最大野党の蔡英文候補、安倍首相の地元・山口訪問へ…
親日をアピール
台湾の最大野党、民主進歩党(民進党)から来年1月の総統選に出馬する蔡英文主席(59)が近く山口県を訪問することが分かった。安倍晋三首相の地元を訪問することで、対日重視の姿勢をアピールするのが狙いとみられる。安倍首相サイドも次期総統の呼び声が高い蔡氏を厚遇することで、日米台のさらなる関係強化につなげたいとの思惑がありそうだ。(村上智博)
蔡氏は10月6日に東京入りし、7日午前に山口県の村岡嗣政知事と県庁で会談して地場産業の振興策などについて意見交換する。

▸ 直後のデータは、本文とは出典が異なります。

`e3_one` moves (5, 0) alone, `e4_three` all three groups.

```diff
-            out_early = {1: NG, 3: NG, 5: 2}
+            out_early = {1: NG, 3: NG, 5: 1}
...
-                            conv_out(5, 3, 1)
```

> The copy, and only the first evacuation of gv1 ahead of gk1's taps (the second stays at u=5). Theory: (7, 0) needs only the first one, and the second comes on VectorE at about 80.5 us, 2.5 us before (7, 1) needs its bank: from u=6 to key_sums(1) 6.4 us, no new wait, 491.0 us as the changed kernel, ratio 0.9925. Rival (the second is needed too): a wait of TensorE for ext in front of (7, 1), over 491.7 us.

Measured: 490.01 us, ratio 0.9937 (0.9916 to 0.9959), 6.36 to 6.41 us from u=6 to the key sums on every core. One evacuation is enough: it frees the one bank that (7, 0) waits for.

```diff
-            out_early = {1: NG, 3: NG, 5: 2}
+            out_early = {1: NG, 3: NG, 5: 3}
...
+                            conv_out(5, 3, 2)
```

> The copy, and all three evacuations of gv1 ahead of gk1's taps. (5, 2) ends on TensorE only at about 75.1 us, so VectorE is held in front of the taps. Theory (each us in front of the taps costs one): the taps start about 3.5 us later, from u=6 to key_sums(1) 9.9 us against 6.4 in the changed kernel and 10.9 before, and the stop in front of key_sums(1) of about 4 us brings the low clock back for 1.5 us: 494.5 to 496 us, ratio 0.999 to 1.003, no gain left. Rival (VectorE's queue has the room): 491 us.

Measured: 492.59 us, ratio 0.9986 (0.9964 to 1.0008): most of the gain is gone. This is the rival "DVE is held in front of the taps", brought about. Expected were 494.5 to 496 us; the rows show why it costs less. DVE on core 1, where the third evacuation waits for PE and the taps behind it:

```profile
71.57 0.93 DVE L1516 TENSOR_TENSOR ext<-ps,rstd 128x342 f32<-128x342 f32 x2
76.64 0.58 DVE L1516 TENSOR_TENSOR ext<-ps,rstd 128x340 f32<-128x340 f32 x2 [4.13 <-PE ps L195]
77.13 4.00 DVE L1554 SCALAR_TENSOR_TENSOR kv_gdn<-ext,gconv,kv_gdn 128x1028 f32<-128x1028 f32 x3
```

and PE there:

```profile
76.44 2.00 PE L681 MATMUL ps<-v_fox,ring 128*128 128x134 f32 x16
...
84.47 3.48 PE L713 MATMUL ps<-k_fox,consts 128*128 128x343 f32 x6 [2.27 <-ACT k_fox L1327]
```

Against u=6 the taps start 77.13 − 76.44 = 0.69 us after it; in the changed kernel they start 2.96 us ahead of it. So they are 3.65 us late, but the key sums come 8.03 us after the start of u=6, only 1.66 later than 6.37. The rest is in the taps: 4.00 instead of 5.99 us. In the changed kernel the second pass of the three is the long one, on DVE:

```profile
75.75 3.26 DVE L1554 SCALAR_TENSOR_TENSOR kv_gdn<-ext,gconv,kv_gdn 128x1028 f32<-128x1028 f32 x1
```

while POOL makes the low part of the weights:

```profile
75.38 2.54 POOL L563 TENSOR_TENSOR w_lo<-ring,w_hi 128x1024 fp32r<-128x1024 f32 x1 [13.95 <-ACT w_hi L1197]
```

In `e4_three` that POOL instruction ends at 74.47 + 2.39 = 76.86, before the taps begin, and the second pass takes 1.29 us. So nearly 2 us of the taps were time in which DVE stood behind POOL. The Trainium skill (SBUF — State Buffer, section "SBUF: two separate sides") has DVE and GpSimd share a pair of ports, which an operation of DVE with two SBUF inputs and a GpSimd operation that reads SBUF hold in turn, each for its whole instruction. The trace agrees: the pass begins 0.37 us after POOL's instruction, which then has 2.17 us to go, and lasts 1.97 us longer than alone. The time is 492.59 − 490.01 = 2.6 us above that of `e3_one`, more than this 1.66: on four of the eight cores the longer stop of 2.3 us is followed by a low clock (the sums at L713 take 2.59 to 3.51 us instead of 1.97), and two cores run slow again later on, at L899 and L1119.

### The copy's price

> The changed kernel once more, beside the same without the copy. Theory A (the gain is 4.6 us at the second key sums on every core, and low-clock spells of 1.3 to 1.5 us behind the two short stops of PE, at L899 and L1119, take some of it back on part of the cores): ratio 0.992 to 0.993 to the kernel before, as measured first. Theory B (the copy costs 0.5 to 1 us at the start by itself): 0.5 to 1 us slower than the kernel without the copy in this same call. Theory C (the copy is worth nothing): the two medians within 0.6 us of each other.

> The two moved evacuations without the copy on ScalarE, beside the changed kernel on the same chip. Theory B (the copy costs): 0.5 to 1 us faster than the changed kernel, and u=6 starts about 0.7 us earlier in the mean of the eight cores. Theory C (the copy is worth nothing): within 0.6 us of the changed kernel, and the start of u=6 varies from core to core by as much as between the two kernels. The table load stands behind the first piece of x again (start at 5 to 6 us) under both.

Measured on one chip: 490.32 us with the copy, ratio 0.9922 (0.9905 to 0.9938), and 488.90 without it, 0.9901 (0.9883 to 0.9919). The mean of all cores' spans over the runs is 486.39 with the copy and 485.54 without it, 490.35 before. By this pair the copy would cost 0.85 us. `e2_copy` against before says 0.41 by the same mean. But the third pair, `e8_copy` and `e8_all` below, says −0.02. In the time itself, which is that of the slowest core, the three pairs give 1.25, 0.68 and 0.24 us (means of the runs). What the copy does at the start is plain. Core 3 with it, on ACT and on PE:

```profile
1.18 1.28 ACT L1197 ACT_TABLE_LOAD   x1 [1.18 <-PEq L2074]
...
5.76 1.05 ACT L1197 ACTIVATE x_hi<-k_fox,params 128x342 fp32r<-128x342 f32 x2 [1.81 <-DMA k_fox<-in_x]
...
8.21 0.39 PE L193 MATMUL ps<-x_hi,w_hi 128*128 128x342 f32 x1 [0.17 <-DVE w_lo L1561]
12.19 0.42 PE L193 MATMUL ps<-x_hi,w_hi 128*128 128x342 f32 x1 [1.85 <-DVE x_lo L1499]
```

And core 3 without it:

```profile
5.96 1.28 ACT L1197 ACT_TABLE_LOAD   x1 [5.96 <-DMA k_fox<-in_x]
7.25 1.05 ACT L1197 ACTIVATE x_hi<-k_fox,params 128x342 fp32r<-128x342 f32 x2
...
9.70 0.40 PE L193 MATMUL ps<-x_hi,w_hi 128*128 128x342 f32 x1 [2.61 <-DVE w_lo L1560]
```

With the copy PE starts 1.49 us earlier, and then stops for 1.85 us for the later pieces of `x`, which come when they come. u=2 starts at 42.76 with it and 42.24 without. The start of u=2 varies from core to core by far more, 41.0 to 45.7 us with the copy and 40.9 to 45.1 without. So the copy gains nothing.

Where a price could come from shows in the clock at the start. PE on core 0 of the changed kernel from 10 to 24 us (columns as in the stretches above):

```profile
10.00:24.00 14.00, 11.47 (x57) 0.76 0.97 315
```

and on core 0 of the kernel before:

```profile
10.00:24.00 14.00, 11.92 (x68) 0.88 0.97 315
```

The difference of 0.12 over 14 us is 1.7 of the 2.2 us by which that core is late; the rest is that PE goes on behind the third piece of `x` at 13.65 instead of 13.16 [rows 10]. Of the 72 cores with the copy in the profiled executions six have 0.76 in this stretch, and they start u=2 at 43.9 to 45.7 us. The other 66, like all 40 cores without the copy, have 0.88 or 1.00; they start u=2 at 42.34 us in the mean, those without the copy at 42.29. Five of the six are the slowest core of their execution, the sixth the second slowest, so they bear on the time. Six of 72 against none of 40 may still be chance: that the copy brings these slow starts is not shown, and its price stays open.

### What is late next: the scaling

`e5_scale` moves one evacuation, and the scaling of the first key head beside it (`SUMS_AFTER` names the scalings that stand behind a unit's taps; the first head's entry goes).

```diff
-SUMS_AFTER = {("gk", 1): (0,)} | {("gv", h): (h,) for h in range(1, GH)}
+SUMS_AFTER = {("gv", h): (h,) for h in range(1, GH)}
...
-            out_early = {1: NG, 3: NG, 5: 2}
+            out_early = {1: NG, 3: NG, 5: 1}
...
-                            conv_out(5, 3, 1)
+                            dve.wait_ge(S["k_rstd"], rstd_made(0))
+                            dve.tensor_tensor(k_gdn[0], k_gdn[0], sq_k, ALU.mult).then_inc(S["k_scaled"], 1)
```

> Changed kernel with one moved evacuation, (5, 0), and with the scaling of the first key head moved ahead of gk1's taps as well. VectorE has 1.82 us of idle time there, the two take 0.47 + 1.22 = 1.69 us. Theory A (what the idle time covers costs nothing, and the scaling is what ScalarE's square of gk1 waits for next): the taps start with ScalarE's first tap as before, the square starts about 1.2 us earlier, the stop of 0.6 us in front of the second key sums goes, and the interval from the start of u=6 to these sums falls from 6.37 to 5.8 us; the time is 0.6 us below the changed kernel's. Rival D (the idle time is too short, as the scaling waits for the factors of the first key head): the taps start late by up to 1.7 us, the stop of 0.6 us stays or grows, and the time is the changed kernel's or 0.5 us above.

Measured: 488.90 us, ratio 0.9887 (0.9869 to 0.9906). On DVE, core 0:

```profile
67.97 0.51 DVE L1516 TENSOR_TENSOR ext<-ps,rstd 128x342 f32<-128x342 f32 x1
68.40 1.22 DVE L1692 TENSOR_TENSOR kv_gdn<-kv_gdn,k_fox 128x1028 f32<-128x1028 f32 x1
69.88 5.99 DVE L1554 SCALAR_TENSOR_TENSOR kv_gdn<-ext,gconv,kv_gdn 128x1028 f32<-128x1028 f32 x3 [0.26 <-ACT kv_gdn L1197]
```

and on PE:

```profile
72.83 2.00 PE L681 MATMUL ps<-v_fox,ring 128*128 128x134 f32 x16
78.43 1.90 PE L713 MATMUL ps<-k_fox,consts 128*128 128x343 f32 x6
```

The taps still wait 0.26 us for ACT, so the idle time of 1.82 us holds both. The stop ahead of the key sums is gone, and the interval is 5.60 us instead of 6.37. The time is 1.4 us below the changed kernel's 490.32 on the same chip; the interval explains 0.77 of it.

蔡氏の来日計画が表面化したのは今月中旬ごろ。来日を希望する蔡氏側が首相の実弟、岸信夫衆院議員(山口2区)側に持ちかけたところ、岸氏側が、「道案内役を買って出た」(周辺)という。
蔡氏は山口滞在中、台湾を走る高速鉄道の車両造りも担った日立製作所笠戸事業所(下松市)で、製造現場を視察し、そのまま東京に戻る窮屈な日程となっている。あえて慌ただしい日程を組んだのは、来年1月の台湾総統選をにらんだ政局的な思惑もあるようだ 。福岡市の民間団体「台湾研究会」を主宰する永嶋直之氏(69)は、「安倍首相の地元を訪問して首相との距離が近いことを印象付けられれば、親日な台湾での総統選に有利になるとの判断が働いたのではないか」と語る。

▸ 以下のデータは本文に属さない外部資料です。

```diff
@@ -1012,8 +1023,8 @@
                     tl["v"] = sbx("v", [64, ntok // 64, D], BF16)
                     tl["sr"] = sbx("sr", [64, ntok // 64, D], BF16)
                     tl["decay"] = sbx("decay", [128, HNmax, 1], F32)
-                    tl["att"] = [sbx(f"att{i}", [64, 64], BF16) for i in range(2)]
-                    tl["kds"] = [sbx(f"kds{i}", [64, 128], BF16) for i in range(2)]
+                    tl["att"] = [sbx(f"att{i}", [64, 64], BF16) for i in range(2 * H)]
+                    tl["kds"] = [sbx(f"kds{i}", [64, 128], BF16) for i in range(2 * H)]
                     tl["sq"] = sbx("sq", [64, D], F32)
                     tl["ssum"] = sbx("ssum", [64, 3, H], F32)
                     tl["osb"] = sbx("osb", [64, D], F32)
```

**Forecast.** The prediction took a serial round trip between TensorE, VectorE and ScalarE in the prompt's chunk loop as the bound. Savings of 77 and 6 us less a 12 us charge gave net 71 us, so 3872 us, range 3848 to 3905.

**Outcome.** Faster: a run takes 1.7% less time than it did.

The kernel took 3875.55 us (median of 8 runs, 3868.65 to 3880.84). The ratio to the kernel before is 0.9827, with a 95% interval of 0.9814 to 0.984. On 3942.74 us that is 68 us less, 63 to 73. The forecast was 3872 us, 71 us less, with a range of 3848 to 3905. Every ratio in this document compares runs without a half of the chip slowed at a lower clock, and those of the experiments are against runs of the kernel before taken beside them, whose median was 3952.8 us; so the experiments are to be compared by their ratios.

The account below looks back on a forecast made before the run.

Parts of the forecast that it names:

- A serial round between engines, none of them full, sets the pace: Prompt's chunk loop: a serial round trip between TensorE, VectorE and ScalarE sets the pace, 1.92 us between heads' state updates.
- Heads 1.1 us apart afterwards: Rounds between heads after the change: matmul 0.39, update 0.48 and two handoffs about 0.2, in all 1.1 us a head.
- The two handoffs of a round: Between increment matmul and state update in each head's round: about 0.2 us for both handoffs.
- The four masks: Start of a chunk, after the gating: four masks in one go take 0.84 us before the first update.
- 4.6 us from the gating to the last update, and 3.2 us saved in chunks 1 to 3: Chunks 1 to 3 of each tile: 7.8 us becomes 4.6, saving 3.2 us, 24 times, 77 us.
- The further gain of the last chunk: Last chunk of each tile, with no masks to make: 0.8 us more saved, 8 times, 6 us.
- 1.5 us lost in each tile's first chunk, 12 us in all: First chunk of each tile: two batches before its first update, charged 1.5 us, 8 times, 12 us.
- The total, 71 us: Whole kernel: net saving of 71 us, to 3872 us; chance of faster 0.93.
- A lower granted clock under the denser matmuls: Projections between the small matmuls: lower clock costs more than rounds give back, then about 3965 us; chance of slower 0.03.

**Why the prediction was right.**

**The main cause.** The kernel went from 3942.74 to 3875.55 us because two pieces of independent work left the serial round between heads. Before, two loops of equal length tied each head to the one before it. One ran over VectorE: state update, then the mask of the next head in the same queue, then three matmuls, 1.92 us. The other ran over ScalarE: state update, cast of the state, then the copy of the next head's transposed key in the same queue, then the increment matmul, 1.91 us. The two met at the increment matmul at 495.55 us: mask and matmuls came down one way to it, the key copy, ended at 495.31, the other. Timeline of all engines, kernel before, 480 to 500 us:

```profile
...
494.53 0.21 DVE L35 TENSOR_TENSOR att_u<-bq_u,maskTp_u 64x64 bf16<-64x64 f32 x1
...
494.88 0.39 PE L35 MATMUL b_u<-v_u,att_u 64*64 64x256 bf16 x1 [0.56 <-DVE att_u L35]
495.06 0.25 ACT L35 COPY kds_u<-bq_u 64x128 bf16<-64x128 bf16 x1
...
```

現在台湾では、馬英九総統による対中融和策の影響で、日台関係に不協和音が出始めたことを憂慮する声も出ている。蔡氏の来日は、こうした日台双方の懸念への配慮があったとみられる。実際、馬総統は今年5月、東京電力・福島第1原発事故を理由に、科学的根拠もなく日本からの食品輸入規制を強化し、日台関係に軋(きし)みが生じた
。蔡氏と日本とは浅からぬ因縁だ。親日家で知られる李登輝元総統の外交ブレーンを務めたこともある。今年6月には米誌「TIME」アジア版の表紙を飾った。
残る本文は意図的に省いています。